About this task →
An exact transcription of every record is needed.

Data records START

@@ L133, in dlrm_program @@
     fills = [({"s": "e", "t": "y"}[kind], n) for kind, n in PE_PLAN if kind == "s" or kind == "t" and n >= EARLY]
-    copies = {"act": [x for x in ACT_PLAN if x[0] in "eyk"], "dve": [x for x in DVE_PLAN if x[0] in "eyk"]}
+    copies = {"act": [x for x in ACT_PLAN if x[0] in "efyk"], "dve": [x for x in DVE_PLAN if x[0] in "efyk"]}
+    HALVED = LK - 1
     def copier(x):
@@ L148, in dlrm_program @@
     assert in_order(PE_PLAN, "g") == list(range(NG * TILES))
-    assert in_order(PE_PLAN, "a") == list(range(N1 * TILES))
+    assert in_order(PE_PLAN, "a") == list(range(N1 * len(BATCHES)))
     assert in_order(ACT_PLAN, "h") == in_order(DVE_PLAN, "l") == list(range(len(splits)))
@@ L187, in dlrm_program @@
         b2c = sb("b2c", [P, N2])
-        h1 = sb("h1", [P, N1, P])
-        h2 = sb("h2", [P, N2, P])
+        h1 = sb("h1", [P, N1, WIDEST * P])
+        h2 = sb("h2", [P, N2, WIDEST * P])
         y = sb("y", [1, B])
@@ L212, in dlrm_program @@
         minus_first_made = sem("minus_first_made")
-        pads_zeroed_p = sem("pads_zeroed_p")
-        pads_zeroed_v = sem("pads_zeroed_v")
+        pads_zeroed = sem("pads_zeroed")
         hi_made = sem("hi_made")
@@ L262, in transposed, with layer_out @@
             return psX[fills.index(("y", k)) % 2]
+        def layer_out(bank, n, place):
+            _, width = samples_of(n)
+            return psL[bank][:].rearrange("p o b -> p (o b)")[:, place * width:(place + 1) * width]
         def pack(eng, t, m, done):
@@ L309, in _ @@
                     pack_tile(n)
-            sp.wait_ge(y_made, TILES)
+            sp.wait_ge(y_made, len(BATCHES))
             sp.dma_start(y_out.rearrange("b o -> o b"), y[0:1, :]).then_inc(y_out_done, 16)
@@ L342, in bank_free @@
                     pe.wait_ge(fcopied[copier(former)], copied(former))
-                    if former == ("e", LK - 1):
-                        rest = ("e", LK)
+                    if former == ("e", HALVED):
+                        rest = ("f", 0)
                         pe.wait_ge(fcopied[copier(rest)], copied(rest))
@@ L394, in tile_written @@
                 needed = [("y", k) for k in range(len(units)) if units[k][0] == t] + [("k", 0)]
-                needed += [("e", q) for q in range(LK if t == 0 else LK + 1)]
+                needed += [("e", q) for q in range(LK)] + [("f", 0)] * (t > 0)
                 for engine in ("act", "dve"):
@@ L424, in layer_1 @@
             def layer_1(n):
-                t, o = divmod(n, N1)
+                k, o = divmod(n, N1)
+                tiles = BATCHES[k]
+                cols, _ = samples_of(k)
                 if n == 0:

Data records END

Output below →
@@ L133, in dlrm_program @@
     fills = [({"s": "e", "t": "y"}[kind], n) for kind, n in PE_PLAN if kind == "s" or kind == "t" and n >= EARLY]
-    copies = {"act": [x for x in ACT_PLAN if x[0] in "eyk"], "dve": [x for x in DVE_PLAN if x[0] in "eyk"]}
+    copies = {"act": [x for x in ACT_PLAN if x[0] in "efyk"], "dve": [x for x in DVE_PLAN if x[0] in "efyk"]}
+    HALVED = LK - 1
     def copier(x):
@@ L148, in dlrm_program @@
     assert in_order(PE_PLAN, "g") == list(range(NG * TILES))
-    assert in_order(PE_PLAN, "a") == list(range(N1 * TILES))
+    assert in_order(PE_PLAN, "a") == list(range(N1 * len(BATCHES)))
     assert in_order(ACT_PLAN, "h") == in_order(DVE_PLAN, "l") == list(range(len(splits)))
@@ L187, in dlrm_program @@
         b2c = sb("b2c", [P, N2])
-        h1 = sb("h1", [P, N1, P])
-        h2 = sb("h2", [P, N2, P])
+        h1 = sb("h1", [P, N1, WIDEST * P])
+        h2 = sb("h2", [P, N2, WIDEST * P])
         y = sb("y", [1, B])
@@ L212, in dlrm_program @@
         minus_first_made = sem("minus_first_made")
-        pads_zeroed_p = sem("pads_zeroed_p")
-        pads_zeroed_v = sem("pads_zeroed_v")
+        pads_zeroed = sem("pads_zeroed")
         hi_made = sem("hi_made")
@@ L262, in transposed, with layer_out @@
             return psX[fills.index(("y", k)) % 2]
+        def layer_out(bank, n, place):
+            _, width = samples_of(n)
+            return psL[bank][:].rearrange("p o b -> p (o b)")[:, place * width:(place + 1) * width]
         def pack(eng, t, m, done):
@@ L309, in _ @@
                     pack_tile(n)
-            sp.wait_ge(y_made, TILES)
+            sp.wait_ge(y_made, len(BATCHES))
             sp.dma_start(y_out.rearrange("b o -> o b"), y[0:1, :]).then_inc(y_out_done, 16)
@@ L342, in bank_free @@
                     pe.wait_ge(fcopied[copier(former)], copied(former))
-                    if former == ("e", LK - 1):
-                        rest = ("e", LK)
+                    if former == ("e", HALVED):
+                        rest = ("f", 0)
                         pe.wait_ge(fcopied[copier(rest)], copied(rest))
@@ L394, in tile_written @@
                 needed = [("y", k) for k in range(len(units)) if units[k][0] == t] + [("k", 0)]
-                needed += [("e", q) for q in range(LK if t == 0 else LK + 1)]
+                needed += [("e", q) for q in range(LK)] + [("f", 0)] * (t > 0)
                 for engine in ("act", "dve"):
@@ L424, in layer_1 @@
             def layer_1(n):
-                t, o = divmod(n, N1)
+                k, o = divmod(n, N1)
+                tiles = BATCHES[k]
+                cols, _ = samples_of(k)
                 if n == 0:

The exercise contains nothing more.